希雅没有说话。她站在那里,淡金色的长发束在脑后,墨绿法袍被风吹得紧贴身体。那团鸣雷云没有跟出来,洞穴入口处只剩伊莉雅一个人,灰色的短发被风撩起几缕,红宝石般的眼眸望着山坡上那道深灰色的背影。
“别拖。”希雅终于开口,声音比刚才更轻了些,“早点回来。”
芙宁娜没有回答。她只是抬起右手,五指张开,掌心朝上。夜风在她指尖打了个旋,然后沉寂了。不是停了——是那一片区域的风,被什么东西抽走了。
她从腰间摸出一样东西。
那是一副面具。白色的,小丑脸,嘴角咧到耳根,眼眶处是两个漆黑的窟窿。面具在她掌心躺了一瞬,月光落在上面,没有反射,像是被那层白色吞掉了。
芙宁娜把面具扣在脸上。
面具触及皮肤的瞬间,她身上那层懒洋洋的、餍足的气息消失了。不是被收敛,而是被某种更冷、更硬的东西取代了。深灰色猎装还是那身猎装,银发还是那束银发,但站在那里的东西,已经不是刚才那个赖在床上要抱抱才肯起来的人了。

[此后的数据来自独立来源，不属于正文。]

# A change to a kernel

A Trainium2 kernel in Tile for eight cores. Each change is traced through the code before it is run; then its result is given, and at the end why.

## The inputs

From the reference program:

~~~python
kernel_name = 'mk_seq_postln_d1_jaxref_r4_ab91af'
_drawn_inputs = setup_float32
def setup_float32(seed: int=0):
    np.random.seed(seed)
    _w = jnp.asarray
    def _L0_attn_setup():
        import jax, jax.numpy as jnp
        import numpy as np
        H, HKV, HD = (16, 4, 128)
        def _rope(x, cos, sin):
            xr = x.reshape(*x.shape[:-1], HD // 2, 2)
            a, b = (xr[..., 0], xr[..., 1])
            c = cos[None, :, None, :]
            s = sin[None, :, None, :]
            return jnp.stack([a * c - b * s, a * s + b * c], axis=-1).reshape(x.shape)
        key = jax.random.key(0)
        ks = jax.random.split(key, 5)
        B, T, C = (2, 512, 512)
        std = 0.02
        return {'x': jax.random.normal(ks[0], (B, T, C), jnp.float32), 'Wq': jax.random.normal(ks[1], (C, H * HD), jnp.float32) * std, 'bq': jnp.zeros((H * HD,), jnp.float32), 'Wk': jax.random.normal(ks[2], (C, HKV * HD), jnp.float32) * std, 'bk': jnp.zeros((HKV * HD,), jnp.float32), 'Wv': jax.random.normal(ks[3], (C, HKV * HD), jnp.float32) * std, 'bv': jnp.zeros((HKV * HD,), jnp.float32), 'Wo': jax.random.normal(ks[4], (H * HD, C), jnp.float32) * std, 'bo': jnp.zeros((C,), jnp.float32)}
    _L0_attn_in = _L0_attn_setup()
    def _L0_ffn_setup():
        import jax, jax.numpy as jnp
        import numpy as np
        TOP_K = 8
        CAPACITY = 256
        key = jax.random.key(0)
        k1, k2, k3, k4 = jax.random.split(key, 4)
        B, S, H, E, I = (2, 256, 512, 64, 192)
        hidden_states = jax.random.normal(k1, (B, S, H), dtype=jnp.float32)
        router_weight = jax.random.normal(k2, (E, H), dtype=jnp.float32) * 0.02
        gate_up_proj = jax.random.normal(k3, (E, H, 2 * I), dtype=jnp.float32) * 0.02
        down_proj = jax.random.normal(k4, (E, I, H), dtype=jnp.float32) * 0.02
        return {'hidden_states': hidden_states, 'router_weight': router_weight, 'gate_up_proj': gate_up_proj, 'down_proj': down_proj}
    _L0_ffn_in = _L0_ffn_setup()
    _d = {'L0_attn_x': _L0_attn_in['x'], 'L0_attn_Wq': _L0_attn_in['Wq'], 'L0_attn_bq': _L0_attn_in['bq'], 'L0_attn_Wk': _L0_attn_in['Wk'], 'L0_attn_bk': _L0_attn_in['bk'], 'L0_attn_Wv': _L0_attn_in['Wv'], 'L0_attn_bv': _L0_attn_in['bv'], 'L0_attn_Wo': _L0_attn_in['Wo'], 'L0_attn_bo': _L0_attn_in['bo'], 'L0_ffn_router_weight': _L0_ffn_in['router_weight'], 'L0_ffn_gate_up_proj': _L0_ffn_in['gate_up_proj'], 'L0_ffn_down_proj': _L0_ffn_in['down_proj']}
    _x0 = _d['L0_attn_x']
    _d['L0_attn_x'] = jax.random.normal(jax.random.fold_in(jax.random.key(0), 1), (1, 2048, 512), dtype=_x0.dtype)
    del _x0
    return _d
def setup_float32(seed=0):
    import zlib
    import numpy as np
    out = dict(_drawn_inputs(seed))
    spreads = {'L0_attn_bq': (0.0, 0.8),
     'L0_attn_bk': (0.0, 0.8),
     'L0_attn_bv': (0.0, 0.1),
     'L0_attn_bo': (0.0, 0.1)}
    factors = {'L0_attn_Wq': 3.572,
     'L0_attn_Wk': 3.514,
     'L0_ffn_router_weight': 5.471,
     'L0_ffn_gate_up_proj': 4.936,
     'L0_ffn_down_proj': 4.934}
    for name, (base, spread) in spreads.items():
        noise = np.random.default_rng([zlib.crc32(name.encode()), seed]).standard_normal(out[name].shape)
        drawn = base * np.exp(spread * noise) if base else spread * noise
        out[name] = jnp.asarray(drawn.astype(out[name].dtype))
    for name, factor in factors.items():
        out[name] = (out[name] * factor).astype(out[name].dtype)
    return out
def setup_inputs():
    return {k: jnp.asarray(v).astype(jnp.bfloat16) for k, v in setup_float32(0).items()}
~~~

芙宁娜迈步。一步。两步。第三步落下的时候,她脚下的岩层无声地裂开一道细缝,缝隙里涌出的不是碎石,不是灰尘,而是水。澄澈的、幽蓝的、没有任何杂质的水。那水从裂缝中涌出,却不向低处流淌,而是沿着她的靴底向上攀爬,像活物,像藤蔓,像某种被压抑了太久终于得到释放的东西。水漫过她的脚踝,漫过她的膝盖,漫过她的腰际,漫过她的肩头——然后她消失了。
伴随着她的消失的是天空中浮现出,一片覆盖整座大陆的海,与前几次完全出手一样。
只不过这一次和前几次不一样的是这片海洋在双月同天的背景下显得格外的诡谲。